(What the task requires) Tally the lines below that contain the word "idle", and give only that number.

(Saved entries)
---+---

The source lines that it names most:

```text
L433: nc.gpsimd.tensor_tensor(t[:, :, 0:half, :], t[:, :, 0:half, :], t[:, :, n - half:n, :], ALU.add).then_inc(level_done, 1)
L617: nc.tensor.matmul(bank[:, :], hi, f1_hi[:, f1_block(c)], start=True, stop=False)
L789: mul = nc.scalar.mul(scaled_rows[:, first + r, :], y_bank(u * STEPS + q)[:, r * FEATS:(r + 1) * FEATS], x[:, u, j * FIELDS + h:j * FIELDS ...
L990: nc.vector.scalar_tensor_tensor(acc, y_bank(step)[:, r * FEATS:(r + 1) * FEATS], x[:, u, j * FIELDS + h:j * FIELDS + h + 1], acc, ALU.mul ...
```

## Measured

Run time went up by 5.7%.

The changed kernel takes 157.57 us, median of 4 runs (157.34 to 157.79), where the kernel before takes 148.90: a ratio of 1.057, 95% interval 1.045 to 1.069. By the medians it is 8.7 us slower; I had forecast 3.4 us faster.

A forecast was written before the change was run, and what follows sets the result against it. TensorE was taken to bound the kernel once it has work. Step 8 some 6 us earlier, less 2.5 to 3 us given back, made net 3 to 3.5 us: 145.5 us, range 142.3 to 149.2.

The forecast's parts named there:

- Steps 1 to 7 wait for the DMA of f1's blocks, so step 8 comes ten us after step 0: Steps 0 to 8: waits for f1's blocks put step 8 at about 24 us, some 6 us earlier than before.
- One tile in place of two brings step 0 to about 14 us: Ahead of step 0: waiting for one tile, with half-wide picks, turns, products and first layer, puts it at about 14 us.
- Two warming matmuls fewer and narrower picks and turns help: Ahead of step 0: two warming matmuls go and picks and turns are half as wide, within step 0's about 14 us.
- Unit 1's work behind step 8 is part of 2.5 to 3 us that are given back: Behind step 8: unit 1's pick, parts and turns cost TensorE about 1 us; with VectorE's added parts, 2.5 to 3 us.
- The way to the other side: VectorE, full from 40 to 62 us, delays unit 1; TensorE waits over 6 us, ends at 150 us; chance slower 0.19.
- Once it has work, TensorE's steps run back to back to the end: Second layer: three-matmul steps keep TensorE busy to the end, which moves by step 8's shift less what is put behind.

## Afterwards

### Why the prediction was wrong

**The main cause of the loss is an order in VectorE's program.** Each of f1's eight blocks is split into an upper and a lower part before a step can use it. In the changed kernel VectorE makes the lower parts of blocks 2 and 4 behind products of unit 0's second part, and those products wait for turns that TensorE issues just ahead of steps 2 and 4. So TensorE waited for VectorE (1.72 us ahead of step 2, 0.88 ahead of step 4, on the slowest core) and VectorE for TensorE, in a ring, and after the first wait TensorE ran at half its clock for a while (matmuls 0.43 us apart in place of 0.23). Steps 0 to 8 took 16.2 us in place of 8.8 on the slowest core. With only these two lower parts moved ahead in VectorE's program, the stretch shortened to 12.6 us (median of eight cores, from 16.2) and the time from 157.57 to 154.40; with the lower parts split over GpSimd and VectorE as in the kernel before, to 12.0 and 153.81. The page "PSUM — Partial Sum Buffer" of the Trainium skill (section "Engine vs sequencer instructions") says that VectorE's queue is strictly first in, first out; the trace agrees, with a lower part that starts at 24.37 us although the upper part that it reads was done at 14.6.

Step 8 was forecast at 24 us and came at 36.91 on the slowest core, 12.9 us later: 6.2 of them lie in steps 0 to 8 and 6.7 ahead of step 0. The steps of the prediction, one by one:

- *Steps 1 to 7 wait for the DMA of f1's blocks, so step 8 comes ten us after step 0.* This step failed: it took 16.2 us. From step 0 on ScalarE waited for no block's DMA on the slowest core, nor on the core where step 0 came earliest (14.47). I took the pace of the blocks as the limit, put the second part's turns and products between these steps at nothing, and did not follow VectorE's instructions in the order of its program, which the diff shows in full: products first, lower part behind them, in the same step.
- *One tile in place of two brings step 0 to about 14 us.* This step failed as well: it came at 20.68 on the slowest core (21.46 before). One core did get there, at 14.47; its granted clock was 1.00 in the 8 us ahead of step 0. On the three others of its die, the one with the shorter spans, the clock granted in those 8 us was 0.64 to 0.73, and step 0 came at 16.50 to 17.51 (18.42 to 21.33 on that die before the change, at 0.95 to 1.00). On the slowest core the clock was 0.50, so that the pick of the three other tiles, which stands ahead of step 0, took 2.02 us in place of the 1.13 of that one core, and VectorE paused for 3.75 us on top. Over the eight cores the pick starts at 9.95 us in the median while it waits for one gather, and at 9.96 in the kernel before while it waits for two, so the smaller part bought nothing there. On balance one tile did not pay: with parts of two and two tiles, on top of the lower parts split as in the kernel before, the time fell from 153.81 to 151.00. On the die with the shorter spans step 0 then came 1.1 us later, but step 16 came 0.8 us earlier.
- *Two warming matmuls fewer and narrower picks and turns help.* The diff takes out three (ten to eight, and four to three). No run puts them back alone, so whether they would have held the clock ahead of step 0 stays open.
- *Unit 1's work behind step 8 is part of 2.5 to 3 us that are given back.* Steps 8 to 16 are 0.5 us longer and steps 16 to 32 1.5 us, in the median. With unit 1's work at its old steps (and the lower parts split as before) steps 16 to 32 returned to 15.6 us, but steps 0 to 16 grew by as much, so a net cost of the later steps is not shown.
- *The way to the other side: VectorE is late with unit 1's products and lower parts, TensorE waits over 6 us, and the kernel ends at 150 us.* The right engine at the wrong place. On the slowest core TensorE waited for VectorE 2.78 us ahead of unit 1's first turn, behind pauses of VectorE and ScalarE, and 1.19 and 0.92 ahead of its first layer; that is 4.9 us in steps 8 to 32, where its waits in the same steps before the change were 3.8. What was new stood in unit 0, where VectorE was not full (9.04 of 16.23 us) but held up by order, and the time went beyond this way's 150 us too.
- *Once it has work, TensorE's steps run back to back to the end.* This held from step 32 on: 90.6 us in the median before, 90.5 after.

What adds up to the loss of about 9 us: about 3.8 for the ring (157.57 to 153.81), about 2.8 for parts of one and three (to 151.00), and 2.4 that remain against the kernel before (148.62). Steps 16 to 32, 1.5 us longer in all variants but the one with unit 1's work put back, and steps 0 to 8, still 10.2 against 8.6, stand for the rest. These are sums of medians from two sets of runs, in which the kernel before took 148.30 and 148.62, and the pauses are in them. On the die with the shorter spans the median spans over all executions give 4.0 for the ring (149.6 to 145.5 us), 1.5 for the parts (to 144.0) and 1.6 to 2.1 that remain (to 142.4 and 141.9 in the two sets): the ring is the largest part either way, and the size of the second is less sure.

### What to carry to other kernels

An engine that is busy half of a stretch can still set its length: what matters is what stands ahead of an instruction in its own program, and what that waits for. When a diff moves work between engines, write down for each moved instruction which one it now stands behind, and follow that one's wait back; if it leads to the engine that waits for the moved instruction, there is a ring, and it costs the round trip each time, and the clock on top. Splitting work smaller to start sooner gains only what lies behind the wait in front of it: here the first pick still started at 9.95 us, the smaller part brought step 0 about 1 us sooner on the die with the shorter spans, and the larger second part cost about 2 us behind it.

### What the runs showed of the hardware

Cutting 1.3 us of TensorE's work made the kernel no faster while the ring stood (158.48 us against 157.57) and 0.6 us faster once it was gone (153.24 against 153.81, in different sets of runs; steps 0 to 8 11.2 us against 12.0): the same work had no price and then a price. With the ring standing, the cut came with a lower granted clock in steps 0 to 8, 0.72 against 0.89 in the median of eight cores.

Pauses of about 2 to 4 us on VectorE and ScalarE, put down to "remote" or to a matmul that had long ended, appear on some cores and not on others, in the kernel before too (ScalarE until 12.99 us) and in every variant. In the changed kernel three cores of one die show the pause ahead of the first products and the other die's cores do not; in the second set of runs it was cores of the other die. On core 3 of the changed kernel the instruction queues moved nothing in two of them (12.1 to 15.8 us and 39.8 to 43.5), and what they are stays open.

---+---

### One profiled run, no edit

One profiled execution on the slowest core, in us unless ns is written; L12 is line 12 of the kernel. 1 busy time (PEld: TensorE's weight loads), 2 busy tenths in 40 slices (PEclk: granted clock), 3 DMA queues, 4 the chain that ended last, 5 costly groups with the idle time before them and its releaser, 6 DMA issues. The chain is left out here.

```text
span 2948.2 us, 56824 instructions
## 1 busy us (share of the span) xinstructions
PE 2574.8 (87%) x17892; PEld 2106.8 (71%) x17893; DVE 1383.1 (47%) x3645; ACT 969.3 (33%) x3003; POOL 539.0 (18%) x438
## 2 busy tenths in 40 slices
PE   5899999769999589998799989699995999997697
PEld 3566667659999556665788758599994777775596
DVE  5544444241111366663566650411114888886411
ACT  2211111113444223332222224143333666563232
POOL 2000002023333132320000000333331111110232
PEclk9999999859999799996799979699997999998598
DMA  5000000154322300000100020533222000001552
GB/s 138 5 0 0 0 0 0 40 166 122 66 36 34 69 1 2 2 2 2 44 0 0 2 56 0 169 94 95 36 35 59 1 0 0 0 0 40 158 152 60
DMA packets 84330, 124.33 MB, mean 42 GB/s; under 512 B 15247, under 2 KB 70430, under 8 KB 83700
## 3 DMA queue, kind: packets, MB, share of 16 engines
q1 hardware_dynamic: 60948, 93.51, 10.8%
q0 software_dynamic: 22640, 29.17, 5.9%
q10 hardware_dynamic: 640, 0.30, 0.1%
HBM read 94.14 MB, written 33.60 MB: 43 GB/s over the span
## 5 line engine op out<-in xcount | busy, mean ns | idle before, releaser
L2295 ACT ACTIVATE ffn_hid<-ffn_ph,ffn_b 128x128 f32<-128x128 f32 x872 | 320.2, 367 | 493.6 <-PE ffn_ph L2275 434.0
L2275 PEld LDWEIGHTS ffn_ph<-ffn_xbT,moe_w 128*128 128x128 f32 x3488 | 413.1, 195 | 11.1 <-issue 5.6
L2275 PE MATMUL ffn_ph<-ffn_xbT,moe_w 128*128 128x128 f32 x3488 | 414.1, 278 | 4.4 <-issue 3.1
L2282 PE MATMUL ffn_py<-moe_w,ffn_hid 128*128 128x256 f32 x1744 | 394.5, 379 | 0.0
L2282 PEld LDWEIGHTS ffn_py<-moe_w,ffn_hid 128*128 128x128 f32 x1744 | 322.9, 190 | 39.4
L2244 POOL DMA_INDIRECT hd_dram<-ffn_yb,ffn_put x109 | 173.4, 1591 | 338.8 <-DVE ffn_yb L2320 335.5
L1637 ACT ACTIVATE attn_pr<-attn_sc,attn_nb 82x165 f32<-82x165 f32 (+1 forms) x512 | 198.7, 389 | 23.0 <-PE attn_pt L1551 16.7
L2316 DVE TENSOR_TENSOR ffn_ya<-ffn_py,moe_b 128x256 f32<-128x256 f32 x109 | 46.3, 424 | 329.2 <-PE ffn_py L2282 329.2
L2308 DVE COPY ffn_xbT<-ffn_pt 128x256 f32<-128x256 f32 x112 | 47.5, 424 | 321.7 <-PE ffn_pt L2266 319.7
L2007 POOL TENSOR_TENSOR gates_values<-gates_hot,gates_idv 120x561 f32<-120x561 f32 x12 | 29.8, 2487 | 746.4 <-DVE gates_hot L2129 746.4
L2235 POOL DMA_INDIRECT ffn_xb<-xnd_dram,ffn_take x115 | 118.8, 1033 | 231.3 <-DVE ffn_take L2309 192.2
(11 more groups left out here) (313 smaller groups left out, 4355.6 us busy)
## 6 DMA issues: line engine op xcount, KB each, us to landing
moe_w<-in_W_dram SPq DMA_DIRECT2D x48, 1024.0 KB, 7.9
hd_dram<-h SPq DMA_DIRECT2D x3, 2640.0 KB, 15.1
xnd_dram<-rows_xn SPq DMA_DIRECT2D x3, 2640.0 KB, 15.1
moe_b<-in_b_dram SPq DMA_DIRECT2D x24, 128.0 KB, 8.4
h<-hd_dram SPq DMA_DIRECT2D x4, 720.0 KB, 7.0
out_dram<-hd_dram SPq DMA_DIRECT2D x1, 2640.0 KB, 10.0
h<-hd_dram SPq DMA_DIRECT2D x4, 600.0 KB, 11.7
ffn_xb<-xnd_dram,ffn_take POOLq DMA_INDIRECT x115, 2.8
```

---+---

(Response below) 2